O Conselho de Defesa Nacional de Cuba aprovou no sábado "planos e medidas" para declarar "estado de guerra", segundo adiantaram, este domingo, meios de comunicação estatais daquele país da América Central
Segundo a agência de notícias Efe, a anúncio acontece numa época de tensão com os Estados Unidos após os ataques de Washington à Venezuela, que culminaram com a captura do presidente daquele país, Nicolás Maduro.
De acordo com a imprensa oficial, aponta a Efe, não há ainda detalhes sobre as medidas aprovadas, numa reunião daquele conselho que teve lugar no sábado, mas estas baseiam-se no conceito da guerra de todo o povo.
Trata-se de uma estratégia impulsionada na década de 1980, pelo então presidente cubano Fidel Castro, baseada na mobilização geral da população cubana para enfrentar uma possível agressão externa.
O Conselho de Defesa Nacional, titulado pelo presidente de Cuba, Miguel Díaz-Canel, é o órgão encarregado de assumir o controlo do país durante desastres naturais ou conflitos armados, "em cumprimento das actividades previstas para o Dia da Defesa", visando "aumentar e aperfeiçoar o nível de preparação e coesão dos órgãos de direcção e do pessoal", cita a Efe.
Segundo os meios de comunicação do Estado, o ex-presidente Raúl Castro, de 94 anos, "acompanhou o desenvolvimento da actividade" e a classificou a reunião como "boa e eficiente".
Este foi o segundo sábado dedicado a actividades de defesa no país após a operação militar norte-americana na Venezuela do passado dia 03 de Janeiro.

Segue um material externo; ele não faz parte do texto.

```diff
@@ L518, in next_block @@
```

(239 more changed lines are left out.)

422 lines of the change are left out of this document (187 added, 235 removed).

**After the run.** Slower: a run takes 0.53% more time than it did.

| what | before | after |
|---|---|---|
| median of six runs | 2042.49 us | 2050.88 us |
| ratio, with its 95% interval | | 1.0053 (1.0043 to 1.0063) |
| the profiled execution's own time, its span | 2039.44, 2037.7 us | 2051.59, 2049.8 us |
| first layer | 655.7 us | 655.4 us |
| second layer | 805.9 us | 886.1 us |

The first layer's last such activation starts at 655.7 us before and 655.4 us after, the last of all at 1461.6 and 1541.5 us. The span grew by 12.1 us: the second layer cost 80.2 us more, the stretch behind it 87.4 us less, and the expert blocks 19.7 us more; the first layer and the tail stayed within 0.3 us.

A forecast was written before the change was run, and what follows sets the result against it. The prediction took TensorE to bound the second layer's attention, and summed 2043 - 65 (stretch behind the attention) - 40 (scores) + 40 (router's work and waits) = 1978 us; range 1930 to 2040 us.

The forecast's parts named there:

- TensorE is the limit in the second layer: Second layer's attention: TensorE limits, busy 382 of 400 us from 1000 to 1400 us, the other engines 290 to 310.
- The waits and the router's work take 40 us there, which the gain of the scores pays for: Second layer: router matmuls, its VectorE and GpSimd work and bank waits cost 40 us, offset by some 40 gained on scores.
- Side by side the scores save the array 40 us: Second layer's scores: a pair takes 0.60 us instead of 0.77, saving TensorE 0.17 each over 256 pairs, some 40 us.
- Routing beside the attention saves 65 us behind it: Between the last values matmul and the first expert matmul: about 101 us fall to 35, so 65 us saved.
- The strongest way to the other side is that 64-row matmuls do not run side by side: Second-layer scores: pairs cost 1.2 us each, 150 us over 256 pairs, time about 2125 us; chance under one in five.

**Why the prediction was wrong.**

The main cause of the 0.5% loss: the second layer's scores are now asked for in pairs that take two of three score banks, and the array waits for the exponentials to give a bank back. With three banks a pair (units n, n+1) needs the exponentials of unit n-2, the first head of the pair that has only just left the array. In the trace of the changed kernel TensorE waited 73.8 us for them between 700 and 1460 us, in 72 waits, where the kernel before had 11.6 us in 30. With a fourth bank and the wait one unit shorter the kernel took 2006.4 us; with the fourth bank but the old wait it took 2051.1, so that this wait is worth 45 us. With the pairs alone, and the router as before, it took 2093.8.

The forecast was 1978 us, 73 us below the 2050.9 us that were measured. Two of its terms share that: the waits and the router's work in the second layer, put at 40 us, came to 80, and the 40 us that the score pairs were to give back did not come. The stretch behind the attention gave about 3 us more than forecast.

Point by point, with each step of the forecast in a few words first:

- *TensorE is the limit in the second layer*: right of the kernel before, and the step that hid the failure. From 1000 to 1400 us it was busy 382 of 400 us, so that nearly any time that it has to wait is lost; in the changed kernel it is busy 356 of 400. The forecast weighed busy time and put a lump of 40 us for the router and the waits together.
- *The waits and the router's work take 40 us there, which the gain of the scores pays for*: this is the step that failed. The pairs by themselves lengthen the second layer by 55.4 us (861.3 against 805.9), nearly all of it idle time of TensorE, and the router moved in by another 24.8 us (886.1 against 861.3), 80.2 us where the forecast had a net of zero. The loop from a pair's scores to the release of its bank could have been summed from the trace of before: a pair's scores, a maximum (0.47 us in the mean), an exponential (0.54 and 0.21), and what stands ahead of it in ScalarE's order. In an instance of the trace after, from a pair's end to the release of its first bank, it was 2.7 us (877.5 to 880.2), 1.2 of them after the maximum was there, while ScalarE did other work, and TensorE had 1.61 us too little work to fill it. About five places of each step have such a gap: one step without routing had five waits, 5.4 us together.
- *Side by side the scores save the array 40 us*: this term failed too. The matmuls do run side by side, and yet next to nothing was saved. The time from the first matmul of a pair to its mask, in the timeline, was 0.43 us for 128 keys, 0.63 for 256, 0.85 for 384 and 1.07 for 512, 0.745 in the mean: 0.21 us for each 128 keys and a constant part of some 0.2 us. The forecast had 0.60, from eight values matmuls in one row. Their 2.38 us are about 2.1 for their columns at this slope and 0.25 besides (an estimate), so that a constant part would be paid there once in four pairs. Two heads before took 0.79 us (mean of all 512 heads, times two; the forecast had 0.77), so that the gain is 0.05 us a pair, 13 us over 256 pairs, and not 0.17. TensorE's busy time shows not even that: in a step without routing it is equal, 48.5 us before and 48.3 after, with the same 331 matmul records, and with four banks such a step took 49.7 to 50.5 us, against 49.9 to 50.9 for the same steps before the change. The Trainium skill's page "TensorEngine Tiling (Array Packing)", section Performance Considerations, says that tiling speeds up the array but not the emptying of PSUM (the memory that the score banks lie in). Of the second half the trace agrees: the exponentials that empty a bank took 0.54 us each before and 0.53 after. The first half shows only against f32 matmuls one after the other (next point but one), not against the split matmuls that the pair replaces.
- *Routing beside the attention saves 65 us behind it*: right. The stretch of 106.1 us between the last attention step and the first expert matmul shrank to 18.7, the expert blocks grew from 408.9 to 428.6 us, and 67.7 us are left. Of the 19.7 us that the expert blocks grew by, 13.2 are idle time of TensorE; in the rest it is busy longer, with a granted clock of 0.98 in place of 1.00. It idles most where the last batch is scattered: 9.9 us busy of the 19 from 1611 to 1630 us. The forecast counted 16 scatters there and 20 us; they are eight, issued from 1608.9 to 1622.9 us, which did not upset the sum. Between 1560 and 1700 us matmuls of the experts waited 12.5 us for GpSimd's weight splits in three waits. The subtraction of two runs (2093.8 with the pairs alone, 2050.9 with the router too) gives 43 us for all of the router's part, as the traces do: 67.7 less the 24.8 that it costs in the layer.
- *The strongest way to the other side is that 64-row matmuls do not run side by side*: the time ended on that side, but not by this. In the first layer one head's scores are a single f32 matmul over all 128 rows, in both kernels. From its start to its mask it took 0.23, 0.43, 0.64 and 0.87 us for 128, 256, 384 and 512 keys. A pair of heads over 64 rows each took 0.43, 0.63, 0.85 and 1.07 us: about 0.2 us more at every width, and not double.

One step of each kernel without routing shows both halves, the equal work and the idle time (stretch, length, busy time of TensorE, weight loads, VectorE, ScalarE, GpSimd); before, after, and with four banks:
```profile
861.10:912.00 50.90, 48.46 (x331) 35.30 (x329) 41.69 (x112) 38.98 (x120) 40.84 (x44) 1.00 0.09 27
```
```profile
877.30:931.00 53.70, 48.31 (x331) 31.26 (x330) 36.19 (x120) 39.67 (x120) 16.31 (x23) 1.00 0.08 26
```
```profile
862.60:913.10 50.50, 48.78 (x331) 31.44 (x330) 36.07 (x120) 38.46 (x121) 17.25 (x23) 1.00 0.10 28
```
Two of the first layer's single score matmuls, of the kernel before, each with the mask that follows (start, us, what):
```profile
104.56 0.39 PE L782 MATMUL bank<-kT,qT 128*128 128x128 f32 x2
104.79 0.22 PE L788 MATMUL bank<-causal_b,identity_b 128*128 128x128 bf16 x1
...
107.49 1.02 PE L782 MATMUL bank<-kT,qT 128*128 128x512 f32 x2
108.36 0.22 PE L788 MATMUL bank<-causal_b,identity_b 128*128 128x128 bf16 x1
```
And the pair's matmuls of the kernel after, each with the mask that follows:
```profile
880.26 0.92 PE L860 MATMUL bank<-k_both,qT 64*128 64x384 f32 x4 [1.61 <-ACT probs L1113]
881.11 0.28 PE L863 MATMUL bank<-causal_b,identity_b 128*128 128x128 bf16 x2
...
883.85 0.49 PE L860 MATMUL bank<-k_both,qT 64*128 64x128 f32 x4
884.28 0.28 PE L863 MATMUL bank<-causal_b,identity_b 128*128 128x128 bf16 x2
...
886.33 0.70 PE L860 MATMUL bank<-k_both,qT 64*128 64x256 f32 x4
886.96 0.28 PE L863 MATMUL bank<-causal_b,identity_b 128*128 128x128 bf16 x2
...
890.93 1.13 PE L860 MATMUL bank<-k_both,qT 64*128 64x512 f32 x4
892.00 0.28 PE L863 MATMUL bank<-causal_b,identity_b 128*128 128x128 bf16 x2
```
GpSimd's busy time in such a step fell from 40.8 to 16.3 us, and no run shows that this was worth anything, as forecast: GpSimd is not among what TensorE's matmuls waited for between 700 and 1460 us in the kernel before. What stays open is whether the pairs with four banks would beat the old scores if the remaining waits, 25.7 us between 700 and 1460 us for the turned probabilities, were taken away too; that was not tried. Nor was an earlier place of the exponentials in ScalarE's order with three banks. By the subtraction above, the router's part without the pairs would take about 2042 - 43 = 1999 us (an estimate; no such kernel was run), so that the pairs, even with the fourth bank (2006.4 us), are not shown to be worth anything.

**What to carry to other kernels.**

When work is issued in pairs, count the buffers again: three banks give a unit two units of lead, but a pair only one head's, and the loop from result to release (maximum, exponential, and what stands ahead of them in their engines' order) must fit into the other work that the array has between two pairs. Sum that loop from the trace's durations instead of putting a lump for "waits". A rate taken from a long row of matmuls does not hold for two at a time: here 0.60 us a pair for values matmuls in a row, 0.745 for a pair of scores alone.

Aquelas actividades, de acordo com relatos da imprensa estatal, incluíram ensaios de emboscadas e treinos para a instalação de minas, protecção da população e aulas combinadas em áreas como saúde militar, defesa contra armas de extermínio em massa, manuseio de armas e técnicas de camuflagem.
No ataque norte-americano a Caracas, morreram 32 militares cubanos, que receberam uma série de homenagens póstumas, após a chegada dos corpos à ilha, tendo num destes momentos o Presidente cubano garantido que "não há rendição nem capitulação possível" perante um possível ataque dos Estados Unidos.
"Cuba não tem que fazer nenhuma concessão política e isso nunca estará numa mesa de negociações para um entendimento entre Cuba e os Estados Unidos", salientou Miguel Díaz-Canel, citado pela Efe.
Durante estes eventos, Díaz-Canel vestiu o uniforme verde-oliva de chefe do Conselho de Defesa Nacional, algo que, segundo a lei cubana, é reservado para estados de guerra e emergência, ou em caso de mobilização geral. (RM /NMinuto)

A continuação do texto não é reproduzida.